▸ **Information provided**
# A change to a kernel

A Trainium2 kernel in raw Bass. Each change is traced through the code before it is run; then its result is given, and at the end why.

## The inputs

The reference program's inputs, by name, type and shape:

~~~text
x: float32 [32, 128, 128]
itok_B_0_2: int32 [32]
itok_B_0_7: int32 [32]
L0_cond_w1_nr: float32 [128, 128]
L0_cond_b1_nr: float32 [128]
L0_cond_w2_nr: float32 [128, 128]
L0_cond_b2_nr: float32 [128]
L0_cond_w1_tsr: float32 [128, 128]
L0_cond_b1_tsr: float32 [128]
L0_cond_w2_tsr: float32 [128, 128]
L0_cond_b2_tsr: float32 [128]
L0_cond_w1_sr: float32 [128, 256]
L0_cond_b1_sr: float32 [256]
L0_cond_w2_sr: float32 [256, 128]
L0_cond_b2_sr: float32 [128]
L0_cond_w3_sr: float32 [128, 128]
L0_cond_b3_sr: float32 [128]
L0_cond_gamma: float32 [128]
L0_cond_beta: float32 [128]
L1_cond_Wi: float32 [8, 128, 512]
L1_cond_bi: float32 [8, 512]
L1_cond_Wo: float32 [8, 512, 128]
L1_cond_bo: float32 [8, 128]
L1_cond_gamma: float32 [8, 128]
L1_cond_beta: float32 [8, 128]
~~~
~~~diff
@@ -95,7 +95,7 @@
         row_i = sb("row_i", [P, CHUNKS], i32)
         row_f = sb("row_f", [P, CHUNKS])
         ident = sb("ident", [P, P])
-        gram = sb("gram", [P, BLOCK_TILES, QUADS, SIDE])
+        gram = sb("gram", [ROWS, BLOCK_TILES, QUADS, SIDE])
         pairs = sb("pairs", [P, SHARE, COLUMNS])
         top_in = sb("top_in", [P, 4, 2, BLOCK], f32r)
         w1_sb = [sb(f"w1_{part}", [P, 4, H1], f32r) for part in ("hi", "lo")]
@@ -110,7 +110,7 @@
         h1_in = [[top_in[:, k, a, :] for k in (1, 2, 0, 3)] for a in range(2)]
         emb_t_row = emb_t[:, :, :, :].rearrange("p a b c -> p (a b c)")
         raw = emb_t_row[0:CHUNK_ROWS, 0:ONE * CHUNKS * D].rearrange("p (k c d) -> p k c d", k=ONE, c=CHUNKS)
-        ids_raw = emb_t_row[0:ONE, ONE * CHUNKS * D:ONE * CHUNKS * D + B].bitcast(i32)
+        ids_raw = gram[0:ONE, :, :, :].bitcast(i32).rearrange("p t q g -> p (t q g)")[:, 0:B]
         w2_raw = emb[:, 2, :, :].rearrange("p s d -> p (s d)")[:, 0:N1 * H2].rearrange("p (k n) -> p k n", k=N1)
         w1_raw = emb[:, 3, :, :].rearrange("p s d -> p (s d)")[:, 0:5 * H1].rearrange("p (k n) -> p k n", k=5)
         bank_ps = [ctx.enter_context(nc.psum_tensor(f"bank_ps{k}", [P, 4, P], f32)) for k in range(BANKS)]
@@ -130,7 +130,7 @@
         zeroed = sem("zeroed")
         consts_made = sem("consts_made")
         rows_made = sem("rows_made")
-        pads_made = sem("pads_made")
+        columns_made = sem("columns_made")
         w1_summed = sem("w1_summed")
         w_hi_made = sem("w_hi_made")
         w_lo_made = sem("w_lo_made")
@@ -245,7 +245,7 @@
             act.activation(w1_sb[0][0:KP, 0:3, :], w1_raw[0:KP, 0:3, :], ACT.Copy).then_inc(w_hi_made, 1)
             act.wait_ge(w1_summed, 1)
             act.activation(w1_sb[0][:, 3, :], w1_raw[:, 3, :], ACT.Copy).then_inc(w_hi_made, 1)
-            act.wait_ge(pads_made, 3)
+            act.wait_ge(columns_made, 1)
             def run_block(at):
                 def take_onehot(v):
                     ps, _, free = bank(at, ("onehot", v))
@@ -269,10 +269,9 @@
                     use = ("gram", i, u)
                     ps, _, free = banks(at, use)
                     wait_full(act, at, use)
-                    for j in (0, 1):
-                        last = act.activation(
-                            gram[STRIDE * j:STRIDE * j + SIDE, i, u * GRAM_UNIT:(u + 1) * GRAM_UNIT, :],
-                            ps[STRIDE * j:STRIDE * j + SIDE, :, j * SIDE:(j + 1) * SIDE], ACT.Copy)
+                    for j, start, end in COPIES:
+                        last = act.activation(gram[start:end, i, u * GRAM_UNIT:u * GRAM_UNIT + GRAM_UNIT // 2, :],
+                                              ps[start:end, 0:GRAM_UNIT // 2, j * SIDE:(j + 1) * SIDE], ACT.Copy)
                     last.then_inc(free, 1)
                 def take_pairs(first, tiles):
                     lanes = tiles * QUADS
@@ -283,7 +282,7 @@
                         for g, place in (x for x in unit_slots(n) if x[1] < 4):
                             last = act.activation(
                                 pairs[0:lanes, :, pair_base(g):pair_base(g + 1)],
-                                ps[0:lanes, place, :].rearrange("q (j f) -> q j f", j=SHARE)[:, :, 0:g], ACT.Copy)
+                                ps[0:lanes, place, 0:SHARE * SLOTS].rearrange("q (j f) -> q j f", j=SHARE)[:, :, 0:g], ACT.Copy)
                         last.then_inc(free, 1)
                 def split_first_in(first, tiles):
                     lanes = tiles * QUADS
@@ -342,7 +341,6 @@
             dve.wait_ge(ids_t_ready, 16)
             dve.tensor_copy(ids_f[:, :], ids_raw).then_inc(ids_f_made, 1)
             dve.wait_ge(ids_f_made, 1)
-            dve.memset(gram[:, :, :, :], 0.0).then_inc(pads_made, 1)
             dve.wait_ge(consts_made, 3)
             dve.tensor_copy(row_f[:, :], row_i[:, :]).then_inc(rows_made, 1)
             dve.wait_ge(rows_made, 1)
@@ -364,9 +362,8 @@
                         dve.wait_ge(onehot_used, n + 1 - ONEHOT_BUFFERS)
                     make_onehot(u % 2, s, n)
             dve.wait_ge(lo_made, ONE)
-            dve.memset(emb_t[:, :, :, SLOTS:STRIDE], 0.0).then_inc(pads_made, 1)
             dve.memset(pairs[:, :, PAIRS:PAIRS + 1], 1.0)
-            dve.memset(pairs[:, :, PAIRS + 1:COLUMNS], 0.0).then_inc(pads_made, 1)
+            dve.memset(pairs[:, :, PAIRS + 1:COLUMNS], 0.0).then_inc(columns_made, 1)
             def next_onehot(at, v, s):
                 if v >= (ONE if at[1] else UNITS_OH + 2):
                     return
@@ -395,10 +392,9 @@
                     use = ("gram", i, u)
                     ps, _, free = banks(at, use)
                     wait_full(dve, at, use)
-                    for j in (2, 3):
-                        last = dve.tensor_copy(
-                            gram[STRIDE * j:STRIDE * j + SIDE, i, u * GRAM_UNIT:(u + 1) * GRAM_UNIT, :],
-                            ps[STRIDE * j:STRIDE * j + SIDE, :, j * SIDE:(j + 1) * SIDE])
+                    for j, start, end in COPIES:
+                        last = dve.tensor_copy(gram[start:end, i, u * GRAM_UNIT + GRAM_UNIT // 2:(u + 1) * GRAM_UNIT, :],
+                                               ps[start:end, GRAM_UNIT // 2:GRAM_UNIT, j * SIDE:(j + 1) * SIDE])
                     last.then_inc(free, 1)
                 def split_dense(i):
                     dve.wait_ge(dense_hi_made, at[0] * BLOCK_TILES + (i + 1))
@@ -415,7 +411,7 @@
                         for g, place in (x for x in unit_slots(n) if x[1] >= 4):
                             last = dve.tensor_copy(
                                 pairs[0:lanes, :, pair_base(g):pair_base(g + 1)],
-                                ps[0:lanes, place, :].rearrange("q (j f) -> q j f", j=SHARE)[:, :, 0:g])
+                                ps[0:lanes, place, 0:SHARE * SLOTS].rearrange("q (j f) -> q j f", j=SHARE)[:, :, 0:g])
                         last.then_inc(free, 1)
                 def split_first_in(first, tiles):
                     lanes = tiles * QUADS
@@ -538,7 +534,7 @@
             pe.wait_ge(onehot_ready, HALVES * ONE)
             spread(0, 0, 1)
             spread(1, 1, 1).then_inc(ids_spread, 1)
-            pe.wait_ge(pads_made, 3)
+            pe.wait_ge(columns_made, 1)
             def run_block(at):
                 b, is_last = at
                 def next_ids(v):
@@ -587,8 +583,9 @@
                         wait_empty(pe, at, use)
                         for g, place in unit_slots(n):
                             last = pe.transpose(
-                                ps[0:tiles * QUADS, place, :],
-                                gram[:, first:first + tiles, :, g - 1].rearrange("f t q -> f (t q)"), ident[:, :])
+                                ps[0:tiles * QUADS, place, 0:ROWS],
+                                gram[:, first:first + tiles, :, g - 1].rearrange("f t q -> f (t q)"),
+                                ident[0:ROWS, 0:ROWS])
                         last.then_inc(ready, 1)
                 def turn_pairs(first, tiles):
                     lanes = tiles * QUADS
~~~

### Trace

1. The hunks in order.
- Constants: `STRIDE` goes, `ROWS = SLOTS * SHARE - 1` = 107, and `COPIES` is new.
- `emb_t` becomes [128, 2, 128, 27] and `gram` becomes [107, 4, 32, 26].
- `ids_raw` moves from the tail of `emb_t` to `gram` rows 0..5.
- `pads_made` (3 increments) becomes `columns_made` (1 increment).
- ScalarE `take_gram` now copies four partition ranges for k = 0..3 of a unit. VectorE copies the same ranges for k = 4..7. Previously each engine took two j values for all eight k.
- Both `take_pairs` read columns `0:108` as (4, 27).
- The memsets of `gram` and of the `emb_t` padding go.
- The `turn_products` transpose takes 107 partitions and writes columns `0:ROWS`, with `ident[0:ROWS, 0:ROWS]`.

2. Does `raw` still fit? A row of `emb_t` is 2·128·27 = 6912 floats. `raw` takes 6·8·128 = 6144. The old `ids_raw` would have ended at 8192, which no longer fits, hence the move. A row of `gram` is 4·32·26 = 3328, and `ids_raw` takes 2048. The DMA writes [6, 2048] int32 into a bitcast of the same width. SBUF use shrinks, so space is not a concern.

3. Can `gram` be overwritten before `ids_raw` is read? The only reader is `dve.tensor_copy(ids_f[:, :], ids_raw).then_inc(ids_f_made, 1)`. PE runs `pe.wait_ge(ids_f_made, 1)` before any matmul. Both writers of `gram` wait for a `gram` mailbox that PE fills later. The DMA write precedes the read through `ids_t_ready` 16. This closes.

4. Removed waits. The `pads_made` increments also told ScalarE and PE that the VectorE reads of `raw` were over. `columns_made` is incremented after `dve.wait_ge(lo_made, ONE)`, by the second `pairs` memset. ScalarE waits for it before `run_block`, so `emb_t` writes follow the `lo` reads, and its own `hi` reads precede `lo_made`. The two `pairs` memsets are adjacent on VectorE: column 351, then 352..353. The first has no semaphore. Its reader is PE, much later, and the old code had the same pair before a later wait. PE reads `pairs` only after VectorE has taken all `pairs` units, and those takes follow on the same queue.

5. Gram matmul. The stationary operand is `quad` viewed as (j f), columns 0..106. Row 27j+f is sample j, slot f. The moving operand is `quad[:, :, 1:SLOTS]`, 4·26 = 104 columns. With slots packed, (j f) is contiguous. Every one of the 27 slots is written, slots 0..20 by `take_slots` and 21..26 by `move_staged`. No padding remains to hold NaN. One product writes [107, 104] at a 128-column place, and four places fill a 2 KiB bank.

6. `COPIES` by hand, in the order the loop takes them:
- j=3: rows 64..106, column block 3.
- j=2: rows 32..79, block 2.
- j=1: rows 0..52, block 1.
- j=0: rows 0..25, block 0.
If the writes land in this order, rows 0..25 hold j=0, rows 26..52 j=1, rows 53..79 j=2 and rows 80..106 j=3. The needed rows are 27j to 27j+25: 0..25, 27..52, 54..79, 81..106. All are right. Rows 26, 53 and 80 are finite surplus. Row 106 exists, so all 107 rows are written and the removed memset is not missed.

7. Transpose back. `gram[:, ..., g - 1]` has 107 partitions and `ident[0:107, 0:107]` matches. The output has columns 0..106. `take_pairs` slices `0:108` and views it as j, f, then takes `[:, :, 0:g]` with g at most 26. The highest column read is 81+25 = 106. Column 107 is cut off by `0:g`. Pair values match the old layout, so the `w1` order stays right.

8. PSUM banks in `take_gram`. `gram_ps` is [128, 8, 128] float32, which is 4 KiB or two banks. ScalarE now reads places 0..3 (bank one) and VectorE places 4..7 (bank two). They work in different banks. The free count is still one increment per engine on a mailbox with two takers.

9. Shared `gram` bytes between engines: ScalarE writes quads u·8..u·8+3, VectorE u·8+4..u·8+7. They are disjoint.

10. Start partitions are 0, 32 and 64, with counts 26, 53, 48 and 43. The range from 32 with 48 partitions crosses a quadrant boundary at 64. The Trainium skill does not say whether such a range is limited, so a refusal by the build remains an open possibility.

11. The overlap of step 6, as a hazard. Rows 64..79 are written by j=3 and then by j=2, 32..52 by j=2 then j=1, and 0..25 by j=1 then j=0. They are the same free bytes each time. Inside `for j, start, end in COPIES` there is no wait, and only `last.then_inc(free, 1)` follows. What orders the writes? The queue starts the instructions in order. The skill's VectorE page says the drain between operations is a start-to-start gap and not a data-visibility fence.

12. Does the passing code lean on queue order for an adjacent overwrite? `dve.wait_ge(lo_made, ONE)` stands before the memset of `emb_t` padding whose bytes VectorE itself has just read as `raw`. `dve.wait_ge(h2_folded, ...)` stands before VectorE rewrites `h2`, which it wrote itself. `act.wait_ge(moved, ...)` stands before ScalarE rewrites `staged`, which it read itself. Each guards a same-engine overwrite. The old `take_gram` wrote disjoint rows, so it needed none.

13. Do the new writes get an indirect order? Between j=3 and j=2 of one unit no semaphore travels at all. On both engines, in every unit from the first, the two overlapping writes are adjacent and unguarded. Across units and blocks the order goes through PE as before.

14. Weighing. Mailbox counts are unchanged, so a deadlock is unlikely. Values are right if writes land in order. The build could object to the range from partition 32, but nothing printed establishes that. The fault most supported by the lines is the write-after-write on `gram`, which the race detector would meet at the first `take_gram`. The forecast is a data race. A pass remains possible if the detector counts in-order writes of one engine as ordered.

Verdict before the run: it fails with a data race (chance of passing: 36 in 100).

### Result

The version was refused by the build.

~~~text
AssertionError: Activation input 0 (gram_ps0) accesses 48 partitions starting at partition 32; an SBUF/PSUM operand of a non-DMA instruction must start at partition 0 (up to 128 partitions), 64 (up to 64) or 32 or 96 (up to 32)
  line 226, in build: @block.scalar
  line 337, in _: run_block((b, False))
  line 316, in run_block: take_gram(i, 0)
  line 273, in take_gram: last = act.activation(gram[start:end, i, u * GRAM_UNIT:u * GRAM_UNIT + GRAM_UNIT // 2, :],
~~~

▸ **What the task requires**
If a line of the entries above holds "matmul", count it, then report the total alone.

▸ **Exercise solution**
2